Problem to work on: Tally up the lines in the material where the word "PSUM" appears, then give the total and nothing else.
• • • • •
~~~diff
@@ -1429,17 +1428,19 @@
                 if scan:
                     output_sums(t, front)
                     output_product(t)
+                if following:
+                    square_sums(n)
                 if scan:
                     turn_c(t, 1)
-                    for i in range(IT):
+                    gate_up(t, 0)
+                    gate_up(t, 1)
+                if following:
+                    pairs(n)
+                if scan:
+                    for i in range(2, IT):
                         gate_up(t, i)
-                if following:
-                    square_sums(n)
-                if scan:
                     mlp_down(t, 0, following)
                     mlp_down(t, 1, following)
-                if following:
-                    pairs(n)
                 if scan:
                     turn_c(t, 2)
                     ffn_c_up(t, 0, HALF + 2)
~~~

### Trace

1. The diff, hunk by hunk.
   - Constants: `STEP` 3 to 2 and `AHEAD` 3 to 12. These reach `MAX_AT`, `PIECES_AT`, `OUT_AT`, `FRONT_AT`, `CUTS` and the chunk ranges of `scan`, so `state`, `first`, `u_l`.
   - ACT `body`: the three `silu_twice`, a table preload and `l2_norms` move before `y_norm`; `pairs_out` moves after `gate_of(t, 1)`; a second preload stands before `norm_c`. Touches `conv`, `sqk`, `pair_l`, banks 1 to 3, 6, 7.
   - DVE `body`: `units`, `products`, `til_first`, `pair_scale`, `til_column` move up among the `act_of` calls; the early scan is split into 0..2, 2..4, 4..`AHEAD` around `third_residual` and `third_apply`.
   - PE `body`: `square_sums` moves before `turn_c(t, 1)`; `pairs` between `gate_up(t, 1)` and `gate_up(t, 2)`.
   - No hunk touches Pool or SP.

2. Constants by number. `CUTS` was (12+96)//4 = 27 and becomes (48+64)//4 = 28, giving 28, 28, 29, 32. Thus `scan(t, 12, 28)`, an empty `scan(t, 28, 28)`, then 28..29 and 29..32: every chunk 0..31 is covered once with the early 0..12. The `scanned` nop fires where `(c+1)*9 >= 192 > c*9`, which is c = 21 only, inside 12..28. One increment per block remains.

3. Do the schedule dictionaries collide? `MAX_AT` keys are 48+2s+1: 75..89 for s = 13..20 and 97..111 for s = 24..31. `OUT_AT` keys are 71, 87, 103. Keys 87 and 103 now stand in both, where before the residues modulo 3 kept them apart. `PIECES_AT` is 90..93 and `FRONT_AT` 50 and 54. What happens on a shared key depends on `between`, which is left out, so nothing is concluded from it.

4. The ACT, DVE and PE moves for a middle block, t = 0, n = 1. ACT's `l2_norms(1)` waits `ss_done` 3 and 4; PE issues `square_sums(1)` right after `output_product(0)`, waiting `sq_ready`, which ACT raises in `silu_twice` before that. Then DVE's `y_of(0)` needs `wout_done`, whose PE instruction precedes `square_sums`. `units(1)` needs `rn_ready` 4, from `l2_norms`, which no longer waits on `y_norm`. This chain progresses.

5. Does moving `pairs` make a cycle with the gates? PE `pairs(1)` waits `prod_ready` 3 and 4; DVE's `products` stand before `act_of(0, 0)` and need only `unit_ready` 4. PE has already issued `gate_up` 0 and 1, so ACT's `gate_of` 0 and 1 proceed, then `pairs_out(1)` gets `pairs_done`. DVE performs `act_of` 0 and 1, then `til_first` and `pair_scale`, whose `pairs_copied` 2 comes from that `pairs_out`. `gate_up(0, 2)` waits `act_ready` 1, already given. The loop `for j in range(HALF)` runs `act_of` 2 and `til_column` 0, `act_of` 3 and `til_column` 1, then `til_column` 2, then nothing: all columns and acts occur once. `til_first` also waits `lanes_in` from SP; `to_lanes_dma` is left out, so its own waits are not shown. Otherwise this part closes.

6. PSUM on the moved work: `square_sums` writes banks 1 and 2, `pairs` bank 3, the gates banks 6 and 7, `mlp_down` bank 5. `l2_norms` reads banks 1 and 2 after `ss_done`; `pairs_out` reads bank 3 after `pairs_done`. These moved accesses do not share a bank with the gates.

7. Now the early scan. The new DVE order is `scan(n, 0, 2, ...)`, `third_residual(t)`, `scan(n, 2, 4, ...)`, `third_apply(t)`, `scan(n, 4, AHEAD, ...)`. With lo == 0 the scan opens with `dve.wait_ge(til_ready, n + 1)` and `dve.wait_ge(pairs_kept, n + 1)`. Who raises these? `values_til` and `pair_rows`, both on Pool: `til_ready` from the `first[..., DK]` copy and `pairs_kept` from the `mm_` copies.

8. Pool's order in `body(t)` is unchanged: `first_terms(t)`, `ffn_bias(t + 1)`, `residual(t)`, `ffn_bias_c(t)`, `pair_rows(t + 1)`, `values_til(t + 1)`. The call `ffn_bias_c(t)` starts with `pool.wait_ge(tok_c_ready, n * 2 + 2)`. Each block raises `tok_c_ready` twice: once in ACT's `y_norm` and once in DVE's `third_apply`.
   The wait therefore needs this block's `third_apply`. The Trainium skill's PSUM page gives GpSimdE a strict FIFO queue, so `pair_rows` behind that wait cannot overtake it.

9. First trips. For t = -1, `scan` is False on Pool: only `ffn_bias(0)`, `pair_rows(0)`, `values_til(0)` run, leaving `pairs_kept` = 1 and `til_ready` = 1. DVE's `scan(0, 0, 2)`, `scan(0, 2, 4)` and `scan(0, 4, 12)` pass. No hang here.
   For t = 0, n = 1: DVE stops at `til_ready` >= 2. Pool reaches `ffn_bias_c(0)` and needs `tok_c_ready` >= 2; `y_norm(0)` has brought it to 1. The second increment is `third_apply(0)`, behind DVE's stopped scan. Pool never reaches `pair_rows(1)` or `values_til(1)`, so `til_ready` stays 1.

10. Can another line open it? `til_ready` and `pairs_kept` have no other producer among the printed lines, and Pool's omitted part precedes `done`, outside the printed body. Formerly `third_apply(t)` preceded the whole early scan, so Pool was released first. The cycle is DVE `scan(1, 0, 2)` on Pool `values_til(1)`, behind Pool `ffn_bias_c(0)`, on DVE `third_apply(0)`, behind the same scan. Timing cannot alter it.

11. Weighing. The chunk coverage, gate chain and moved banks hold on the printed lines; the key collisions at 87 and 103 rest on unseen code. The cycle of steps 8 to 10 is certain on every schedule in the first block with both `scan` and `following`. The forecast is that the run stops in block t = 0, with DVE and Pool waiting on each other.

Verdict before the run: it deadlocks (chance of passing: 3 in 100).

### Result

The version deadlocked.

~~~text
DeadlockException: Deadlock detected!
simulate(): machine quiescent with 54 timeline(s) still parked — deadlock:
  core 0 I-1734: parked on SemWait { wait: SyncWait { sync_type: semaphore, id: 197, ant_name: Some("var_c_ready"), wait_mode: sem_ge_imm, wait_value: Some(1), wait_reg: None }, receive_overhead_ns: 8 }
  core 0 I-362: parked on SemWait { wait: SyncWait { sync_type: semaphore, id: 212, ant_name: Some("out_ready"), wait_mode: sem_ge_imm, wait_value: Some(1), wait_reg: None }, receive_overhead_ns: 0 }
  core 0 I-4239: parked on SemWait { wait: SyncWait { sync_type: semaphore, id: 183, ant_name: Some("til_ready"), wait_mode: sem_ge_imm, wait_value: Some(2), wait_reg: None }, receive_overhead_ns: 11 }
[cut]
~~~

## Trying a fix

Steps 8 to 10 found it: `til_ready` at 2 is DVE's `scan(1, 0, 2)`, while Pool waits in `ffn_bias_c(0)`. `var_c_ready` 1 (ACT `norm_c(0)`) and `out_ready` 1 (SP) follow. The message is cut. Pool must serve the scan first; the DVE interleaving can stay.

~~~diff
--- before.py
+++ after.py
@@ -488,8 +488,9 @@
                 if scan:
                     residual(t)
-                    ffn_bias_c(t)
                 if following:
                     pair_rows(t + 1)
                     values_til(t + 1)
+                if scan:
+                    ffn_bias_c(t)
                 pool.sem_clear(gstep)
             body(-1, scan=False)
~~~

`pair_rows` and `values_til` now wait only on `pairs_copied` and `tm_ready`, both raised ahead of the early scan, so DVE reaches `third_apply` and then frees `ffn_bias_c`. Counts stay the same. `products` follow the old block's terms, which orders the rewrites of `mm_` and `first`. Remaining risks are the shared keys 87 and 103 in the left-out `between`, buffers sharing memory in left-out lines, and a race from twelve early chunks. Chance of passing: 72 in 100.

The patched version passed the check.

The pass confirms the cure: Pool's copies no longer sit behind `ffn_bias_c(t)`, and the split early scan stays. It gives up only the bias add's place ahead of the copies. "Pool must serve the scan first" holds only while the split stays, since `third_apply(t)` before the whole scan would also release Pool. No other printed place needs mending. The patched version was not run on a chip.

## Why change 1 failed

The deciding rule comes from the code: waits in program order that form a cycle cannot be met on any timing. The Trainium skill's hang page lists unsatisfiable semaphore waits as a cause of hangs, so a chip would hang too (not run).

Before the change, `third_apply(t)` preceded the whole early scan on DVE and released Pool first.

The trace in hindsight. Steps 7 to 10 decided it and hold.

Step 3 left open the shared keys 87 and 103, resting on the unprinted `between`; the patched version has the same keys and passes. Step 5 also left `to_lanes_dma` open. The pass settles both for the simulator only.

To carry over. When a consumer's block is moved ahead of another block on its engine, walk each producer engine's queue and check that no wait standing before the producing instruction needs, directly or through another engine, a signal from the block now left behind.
• • • • •
Response below: 2